Saturday, 23 January 2010

Rights Violations Worsened in 2009: Group

By Chun Sakada, VOA Khmer
Original report from Phnom Penh
22 January 2010
via CAAI News Media

The human rights situation in Cambodia has deteriorated in the past year, Human Rights Watch said on Friday, citing numerous examples of apparent government failure to protect basic freedoms.

“Cambodia’s respect for basic rights dramatically deteriorated in 2009 as the government misused the judiciary to silence government critics, attacked human rights defenders, tightened restrictions on press freedom and abandoned its international obligations to protect refugees,” the group said in a statement, issued in the midst of a two-week visit by the UN’s special envoy for rights.

The statement coincided with the release of Human Rights Watch’s 2010 world report.

Cambodian People’s Party lawmaker Cheam Yiep said the statement was not a fair representation of Cambodia’s rights situation. Phay Siphan, a spokesman for the Council of Ministers called it baseless and lacking in integrity.

Human Rights Watch also cited ongoing evictions, land thefts and the arrests of community protesters and activists, along with silenced expression in the National Assembly and court trials against opposition members as evidence of the slide.

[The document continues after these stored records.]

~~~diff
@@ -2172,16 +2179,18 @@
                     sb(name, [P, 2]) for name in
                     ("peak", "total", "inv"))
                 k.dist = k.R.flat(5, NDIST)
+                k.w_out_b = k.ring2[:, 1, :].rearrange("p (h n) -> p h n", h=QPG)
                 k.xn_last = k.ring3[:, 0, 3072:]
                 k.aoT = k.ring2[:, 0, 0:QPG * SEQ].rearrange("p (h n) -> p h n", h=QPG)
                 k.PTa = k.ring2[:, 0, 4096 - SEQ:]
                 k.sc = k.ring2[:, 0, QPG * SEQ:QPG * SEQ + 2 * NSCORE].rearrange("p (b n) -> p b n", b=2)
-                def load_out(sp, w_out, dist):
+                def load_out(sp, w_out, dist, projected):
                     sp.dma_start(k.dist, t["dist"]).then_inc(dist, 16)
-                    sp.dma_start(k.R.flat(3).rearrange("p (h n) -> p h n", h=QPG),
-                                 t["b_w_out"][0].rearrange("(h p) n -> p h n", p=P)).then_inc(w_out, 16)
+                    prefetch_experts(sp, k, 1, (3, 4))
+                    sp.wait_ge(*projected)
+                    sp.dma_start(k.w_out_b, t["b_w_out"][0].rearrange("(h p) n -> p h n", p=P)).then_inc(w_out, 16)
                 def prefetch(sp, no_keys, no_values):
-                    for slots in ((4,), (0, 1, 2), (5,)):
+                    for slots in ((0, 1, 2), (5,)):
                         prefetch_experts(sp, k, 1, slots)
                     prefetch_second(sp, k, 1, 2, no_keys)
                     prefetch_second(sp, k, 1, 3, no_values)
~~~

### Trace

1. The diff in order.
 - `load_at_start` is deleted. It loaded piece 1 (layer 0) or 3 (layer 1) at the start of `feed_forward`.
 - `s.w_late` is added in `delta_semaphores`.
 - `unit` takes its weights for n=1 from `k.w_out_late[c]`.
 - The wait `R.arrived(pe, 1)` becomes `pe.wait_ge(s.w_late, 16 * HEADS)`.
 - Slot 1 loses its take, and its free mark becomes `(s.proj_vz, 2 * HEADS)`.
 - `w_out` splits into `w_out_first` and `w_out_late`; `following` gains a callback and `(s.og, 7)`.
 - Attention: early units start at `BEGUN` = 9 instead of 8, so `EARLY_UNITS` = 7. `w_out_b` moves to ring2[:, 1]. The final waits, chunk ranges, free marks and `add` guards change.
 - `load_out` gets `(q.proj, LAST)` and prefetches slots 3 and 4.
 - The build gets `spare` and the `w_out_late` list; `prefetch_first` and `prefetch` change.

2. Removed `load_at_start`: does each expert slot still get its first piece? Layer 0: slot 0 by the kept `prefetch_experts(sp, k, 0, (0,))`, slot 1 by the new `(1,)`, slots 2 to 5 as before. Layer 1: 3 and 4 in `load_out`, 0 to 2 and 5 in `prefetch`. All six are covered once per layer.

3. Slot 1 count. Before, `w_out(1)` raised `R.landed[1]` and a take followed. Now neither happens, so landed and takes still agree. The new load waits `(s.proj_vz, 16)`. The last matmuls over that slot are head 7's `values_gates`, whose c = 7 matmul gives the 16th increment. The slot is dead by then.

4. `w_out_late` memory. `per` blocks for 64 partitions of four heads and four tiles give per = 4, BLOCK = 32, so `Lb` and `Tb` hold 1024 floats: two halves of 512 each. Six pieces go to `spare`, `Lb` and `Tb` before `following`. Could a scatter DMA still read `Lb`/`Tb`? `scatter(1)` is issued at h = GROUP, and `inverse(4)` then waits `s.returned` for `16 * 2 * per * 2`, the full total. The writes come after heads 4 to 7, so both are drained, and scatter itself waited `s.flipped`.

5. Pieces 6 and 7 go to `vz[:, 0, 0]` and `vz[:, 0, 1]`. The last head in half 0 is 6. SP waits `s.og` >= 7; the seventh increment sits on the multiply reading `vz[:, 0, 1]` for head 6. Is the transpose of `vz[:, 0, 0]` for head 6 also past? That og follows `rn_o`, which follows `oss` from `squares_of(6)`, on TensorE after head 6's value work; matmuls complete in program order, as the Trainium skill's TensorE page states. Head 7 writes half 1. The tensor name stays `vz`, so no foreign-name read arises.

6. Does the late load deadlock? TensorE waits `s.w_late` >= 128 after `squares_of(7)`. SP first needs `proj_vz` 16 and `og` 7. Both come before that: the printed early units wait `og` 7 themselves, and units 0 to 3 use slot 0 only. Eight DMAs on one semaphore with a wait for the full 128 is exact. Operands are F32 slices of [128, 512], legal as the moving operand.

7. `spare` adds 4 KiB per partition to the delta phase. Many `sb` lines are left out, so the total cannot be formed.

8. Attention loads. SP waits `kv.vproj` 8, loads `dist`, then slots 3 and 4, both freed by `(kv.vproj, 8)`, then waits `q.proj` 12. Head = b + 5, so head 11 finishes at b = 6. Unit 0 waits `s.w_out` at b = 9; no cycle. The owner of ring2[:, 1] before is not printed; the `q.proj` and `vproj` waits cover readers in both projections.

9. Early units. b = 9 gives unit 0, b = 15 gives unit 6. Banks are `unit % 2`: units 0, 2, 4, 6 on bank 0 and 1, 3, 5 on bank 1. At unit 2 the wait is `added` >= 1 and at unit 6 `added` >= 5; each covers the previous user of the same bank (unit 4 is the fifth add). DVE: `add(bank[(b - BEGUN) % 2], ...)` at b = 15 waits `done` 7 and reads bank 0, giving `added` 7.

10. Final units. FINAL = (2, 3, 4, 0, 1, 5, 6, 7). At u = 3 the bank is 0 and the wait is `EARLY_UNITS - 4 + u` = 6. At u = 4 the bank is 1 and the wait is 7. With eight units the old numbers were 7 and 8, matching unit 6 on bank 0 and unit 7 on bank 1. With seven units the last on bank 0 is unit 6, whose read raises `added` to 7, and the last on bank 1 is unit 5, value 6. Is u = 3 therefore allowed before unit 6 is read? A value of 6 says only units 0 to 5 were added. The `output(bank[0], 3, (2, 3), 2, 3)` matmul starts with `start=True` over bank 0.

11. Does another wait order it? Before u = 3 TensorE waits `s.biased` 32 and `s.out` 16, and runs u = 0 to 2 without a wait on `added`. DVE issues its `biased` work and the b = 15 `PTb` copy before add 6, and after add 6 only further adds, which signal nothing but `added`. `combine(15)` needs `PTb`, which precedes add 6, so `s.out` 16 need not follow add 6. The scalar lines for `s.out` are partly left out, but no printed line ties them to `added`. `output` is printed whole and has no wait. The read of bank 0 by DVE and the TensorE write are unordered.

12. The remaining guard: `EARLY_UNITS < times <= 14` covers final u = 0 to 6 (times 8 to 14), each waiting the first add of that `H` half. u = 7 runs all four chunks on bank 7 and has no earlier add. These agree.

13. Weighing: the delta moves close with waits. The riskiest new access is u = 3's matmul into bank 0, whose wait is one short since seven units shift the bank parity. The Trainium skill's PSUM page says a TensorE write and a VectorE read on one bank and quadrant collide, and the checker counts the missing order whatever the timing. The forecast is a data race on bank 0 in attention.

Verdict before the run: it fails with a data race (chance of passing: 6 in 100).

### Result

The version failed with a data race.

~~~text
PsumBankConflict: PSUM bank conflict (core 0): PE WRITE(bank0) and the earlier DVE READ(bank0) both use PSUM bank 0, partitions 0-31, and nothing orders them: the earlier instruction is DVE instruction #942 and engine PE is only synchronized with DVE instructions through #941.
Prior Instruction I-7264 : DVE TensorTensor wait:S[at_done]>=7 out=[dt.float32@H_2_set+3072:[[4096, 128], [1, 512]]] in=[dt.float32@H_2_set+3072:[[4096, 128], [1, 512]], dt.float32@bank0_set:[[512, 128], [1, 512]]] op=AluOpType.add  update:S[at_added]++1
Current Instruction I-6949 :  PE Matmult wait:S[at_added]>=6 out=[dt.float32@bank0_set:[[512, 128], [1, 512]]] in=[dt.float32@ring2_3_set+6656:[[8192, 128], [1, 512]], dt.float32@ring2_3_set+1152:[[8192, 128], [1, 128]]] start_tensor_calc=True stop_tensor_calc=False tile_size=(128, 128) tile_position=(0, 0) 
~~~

The group noted more than 60 community activists arrested or awaiting trial and at least 10 government critics, including four journalists and several opposition party members, who were sued for criminal defamation or disinformation.

The government was sharply criticized for allowing the deportation of 22 Muslim Uighurs back to China in December after they had reached Cambodia in search of refuge.

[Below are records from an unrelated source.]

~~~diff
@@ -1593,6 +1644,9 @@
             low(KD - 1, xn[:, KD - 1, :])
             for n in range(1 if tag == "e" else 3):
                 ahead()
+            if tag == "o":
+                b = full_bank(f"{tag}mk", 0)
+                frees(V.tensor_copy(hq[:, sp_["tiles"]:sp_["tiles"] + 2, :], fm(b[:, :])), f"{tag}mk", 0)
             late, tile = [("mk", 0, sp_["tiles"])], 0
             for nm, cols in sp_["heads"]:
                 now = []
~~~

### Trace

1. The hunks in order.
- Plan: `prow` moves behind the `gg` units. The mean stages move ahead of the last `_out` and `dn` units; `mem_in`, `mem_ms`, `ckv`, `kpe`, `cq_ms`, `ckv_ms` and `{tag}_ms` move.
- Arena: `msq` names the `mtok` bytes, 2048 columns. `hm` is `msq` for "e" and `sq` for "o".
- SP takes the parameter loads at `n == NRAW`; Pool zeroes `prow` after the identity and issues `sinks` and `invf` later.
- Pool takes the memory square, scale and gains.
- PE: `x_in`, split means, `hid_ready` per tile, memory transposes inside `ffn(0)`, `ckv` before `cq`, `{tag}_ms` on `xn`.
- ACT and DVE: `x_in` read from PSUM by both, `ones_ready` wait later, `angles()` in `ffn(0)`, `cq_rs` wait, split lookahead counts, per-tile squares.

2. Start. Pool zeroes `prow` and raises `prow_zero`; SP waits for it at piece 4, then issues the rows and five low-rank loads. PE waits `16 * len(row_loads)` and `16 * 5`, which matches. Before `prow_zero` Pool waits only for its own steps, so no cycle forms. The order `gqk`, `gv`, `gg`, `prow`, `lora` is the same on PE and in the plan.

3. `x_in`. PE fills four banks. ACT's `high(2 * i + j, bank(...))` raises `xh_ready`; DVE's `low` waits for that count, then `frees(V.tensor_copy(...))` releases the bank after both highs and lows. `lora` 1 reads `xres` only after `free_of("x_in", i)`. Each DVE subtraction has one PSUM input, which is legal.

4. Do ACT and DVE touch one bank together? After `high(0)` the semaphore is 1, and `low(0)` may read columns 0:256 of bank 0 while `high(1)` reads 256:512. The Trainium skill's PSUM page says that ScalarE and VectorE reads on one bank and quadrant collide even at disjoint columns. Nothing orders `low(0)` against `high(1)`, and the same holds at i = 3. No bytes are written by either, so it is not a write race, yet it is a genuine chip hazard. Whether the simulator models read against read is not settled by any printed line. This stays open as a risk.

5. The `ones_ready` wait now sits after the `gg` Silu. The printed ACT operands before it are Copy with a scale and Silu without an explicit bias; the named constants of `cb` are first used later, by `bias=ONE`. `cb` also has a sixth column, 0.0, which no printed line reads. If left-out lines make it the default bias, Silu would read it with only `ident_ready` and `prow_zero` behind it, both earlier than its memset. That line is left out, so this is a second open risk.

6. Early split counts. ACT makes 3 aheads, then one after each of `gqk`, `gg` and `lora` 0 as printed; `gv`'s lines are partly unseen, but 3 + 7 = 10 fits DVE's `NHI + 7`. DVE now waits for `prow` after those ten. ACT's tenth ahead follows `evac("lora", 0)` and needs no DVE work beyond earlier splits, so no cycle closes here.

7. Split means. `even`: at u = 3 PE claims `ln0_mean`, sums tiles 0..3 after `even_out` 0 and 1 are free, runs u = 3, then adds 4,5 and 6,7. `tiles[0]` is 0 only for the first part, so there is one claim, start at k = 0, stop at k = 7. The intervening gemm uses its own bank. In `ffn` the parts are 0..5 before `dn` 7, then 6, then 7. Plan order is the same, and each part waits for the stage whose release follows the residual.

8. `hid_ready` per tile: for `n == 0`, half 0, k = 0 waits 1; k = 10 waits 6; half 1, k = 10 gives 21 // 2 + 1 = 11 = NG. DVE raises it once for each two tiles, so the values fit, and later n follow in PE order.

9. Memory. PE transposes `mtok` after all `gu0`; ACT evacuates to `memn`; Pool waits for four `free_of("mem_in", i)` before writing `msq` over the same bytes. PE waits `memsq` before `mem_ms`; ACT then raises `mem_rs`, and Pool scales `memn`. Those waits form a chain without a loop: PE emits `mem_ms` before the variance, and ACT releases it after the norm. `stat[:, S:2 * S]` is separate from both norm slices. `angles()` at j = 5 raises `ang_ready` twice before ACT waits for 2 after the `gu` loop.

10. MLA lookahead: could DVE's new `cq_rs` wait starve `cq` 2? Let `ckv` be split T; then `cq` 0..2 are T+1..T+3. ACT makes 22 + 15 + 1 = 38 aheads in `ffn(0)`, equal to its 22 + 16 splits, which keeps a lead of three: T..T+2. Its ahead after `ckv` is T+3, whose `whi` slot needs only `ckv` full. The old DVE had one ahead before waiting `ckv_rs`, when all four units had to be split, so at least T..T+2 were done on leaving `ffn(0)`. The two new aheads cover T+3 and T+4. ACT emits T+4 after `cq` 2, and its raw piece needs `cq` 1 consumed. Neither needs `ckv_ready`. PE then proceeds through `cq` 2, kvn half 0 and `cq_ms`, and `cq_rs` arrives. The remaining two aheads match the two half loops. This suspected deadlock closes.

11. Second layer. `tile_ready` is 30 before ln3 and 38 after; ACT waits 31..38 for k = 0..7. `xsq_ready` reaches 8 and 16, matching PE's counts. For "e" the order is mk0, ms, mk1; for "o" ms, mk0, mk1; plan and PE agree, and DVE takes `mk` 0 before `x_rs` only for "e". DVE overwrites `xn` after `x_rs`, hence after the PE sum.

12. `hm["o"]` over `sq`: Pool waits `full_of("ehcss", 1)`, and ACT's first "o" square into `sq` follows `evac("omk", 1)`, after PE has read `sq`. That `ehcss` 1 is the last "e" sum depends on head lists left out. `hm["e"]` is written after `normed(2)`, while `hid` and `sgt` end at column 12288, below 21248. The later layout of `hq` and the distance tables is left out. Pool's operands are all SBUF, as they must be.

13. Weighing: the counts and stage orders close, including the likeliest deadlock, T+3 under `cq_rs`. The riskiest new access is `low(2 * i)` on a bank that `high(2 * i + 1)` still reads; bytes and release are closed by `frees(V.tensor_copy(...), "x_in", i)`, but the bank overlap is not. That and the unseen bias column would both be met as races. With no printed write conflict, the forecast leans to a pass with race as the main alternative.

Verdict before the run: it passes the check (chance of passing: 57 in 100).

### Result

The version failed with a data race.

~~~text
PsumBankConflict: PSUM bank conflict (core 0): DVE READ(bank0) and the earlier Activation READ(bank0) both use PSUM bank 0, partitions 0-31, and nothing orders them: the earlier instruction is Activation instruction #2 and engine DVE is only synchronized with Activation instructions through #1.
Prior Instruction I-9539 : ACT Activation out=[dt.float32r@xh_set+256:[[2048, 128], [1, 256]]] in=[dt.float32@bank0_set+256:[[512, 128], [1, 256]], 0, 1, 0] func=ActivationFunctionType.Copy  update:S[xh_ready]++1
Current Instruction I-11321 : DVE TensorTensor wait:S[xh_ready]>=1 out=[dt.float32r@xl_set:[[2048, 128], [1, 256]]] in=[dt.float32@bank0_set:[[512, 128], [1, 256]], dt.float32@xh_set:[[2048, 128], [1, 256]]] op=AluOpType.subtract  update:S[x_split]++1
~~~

“Cambodia’s deportation of the Uighurs was a glaring example of the government’s failure to respect human rights,” Brad Adams, Asia director for Human Rights Watch, said. “The Cambodian government showed its profound disregard for minimum standards of due process, refugee protection and international cooperation.”

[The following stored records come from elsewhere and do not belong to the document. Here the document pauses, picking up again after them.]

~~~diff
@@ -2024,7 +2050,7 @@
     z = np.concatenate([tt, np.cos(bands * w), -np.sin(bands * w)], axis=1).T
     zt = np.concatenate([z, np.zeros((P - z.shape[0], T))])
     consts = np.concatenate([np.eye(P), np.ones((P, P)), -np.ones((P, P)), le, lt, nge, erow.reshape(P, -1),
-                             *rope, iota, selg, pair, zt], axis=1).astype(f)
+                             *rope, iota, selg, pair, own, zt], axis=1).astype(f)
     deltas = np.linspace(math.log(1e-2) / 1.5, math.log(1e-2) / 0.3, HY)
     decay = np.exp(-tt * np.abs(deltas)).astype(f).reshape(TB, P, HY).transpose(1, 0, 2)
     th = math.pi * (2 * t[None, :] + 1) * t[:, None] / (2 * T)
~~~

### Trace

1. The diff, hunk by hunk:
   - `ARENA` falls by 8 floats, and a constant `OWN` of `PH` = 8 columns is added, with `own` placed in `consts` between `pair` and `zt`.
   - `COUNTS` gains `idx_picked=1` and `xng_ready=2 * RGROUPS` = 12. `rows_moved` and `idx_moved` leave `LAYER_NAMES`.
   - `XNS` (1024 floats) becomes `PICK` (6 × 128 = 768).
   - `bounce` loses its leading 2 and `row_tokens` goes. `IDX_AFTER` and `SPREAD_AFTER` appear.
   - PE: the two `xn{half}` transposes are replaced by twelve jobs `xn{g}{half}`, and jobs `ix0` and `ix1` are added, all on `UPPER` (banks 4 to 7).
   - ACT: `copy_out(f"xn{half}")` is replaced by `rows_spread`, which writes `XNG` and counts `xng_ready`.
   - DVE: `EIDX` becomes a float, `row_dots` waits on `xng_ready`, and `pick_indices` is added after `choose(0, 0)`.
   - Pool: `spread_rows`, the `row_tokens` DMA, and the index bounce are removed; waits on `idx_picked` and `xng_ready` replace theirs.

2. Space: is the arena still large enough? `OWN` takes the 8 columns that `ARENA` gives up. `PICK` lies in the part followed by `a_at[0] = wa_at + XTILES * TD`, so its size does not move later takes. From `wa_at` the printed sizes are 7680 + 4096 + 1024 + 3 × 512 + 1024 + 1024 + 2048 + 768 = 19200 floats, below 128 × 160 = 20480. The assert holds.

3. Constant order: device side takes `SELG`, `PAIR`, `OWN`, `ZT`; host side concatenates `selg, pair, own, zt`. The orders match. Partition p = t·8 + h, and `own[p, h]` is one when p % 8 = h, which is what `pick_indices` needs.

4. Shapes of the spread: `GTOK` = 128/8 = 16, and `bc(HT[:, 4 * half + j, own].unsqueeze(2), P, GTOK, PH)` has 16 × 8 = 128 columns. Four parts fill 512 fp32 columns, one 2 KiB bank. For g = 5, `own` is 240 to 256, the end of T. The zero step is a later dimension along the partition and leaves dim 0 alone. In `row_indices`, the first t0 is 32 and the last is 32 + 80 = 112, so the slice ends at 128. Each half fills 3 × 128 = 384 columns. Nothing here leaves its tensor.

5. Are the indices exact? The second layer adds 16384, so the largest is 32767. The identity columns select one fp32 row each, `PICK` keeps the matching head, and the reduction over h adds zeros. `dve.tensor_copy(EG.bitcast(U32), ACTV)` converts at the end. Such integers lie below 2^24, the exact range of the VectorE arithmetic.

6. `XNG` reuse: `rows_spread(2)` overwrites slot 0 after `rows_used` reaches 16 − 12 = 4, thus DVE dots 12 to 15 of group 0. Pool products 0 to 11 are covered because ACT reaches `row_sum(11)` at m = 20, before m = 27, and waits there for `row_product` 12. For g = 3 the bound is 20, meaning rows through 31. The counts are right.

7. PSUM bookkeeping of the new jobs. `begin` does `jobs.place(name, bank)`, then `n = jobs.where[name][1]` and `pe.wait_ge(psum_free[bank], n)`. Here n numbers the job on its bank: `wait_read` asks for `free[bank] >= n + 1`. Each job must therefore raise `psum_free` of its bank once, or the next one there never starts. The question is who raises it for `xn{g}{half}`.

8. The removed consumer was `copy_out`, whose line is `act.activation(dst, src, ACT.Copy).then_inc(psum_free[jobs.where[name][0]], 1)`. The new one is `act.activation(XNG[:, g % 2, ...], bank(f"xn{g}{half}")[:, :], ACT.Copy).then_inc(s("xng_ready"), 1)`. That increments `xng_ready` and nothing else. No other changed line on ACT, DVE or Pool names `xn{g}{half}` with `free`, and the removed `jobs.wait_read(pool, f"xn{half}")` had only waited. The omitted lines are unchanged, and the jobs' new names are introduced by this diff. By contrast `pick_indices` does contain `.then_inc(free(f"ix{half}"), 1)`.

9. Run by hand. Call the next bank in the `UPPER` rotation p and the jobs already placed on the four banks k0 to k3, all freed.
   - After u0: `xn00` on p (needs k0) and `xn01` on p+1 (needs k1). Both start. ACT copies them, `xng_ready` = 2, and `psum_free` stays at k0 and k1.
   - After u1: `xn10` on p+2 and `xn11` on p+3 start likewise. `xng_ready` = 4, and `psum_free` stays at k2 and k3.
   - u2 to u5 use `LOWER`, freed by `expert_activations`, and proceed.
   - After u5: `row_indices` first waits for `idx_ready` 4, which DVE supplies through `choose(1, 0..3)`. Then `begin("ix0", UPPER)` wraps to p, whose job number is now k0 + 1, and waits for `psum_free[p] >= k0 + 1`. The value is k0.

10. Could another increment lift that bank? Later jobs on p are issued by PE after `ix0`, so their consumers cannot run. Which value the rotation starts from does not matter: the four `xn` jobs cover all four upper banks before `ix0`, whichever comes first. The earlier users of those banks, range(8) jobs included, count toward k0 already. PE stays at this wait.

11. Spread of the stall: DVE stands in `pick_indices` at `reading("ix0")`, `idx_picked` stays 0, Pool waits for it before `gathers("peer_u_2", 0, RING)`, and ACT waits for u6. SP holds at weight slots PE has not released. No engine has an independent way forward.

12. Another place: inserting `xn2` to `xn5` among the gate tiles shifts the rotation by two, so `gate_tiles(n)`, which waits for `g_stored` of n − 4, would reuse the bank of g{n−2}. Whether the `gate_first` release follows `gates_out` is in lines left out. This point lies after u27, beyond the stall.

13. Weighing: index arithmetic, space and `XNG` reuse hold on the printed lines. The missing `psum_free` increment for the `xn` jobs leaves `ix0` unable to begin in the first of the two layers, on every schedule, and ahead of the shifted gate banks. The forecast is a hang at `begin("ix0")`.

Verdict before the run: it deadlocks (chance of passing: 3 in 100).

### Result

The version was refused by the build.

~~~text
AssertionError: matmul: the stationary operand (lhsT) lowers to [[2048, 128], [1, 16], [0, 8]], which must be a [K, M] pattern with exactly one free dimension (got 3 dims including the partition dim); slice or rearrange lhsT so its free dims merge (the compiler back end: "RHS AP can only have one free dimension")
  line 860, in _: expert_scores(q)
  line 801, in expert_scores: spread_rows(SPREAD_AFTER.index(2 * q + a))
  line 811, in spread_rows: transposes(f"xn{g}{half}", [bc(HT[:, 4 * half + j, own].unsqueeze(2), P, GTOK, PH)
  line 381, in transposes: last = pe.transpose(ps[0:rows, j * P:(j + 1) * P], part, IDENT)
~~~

Meanwhile, Khmer Kampuchea Krom seeking refuge from Vietnam or simply migrating faced obstacles in Cambodia finding places to live or getting citizenship, “despite pronouncements by the Cambodian government that it considers Khmer Krom who move to Cambodia to be Cambodian citizens,” the report said.

The rights report came as Surya Prasad Subedi, the UN special rapporteur on human rights, is in Cambodia to evaluate the rights situation.